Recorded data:
·····
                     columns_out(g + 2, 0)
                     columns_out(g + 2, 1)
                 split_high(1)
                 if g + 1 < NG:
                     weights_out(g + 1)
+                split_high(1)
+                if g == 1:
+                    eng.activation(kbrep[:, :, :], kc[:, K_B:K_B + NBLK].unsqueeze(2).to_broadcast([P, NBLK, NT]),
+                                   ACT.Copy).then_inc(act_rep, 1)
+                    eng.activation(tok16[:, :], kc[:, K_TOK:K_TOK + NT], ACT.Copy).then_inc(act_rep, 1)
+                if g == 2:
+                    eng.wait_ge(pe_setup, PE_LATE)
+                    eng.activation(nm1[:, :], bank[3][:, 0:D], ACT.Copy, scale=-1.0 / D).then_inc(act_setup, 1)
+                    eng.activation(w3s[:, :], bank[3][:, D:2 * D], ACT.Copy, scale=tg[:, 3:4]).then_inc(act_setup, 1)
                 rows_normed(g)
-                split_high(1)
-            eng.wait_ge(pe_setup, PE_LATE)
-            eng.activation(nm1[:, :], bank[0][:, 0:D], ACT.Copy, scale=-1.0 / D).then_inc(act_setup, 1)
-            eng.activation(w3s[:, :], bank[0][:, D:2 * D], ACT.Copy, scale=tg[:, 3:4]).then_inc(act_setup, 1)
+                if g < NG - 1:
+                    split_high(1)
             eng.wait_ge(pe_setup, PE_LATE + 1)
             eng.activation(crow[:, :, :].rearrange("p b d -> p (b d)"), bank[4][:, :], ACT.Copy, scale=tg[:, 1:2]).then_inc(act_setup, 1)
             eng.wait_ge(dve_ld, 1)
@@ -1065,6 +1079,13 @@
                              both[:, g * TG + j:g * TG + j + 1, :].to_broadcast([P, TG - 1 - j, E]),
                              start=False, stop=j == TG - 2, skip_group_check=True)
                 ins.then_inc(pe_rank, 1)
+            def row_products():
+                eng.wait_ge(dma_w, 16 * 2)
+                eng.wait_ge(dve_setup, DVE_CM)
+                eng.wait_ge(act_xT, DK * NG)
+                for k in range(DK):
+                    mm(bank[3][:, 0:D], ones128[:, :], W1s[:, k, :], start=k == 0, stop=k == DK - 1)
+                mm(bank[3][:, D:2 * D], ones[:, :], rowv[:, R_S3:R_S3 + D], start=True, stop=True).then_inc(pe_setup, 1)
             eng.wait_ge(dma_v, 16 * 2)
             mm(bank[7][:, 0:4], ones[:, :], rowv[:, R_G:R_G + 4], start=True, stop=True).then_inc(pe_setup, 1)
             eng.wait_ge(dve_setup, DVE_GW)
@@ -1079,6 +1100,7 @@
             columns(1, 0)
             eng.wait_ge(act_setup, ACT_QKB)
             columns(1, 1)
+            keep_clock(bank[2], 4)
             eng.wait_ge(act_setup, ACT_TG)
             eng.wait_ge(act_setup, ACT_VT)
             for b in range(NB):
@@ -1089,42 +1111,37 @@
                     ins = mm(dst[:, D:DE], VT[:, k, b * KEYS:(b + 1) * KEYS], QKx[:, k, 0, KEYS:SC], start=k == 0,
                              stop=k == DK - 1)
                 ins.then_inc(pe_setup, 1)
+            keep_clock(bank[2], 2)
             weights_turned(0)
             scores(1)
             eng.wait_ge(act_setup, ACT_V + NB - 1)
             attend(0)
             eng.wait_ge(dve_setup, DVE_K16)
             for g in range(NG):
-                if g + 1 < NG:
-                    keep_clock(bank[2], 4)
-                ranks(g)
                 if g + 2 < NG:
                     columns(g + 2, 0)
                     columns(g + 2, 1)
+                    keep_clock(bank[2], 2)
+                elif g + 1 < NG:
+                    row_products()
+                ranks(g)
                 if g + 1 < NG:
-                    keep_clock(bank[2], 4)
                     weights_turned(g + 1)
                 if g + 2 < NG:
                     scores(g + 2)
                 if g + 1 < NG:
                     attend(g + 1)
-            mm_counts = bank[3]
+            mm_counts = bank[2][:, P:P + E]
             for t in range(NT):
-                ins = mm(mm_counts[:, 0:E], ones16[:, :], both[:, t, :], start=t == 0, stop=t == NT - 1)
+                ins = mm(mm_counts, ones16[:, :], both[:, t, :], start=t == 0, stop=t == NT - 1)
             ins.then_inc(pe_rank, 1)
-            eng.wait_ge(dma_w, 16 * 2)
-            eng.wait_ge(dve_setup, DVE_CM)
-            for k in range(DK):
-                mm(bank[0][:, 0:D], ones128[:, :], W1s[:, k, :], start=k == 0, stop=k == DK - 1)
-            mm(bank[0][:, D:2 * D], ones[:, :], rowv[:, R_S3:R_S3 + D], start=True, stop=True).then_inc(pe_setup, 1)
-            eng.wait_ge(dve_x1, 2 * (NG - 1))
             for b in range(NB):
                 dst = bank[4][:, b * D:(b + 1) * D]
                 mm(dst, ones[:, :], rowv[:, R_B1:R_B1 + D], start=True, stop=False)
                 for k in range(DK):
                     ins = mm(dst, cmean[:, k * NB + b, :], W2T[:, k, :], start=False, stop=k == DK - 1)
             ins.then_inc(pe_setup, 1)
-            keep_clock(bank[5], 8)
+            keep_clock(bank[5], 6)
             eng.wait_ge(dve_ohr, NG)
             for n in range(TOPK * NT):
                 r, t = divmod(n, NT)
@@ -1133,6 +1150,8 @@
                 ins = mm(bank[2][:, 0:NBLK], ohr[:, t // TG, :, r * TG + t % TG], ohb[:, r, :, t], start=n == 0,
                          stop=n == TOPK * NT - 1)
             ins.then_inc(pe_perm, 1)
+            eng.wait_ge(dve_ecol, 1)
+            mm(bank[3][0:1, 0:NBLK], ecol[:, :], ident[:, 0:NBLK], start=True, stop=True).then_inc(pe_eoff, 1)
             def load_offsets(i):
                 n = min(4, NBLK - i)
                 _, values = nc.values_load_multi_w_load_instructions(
·····
TASK PROMPT:
Beginning with the opening line above, retype the records exactly through the line with "-1065,6 +1079,13 @@", both ends included.

SOLVED PROBLEM:
                     columns_out(g + 2, 0)
                     columns_out(g + 2, 1)
                 split_high(1)
                 if g + 1 < NG:
                     weights_out(g + 1)
+                split_high(1)
+                if g == 1:
+                    eng.activation(kbrep[:, :, :], kc[:, K_B:K_B + NBLK].unsqueeze(2).to_broadcast([P, NBLK, NT]),
+                                   ACT.Copy).then_inc(act_rep, 1)
+                    eng.activation(tok16[:, :], kc[:, K_TOK:K_TOK + NT], ACT.Copy).then_inc(act_rep, 1)
+                if g == 2:
+                    eng.wait_ge(pe_setup, PE_LATE)
+                    eng.activation(nm1[:, :], bank[3][:, 0:D], ACT.Copy, scale=-1.0 / D).then_inc(act_setup, 1)
+                    eng.activation(w3s[:, :], bank[3][:, D:2 * D], ACT.Copy, scale=tg[:, 3:4]).then_inc(act_setup, 1)
                 rows_normed(g)
-                split_high(1)
-            eng.wait_ge(pe_setup, PE_LATE)
-            eng.activation(nm1[:, :], bank[0][:, 0:D], ACT.Copy, scale=-1.0 / D).then_inc(act_setup, 1)
-            eng.activation(w3s[:, :], bank[0][:, D:2 * D], ACT.Copy, scale=tg[:, 3:4]).then_inc(act_setup, 1)
+                if g < NG - 1:
+                    split_high(1)
             eng.wait_ge(pe_setup, PE_LATE + 1)
             eng.activation(crow[:, :, :].rearrange("p b d -> p (b d)"), bank[4][:, :], ACT.Copy, scale=tg[:, 1:2]).then_inc(act_setup, 1)
             eng.wait_ge(dve_ld, 1)
@@ -1065,6 +1079,13 @@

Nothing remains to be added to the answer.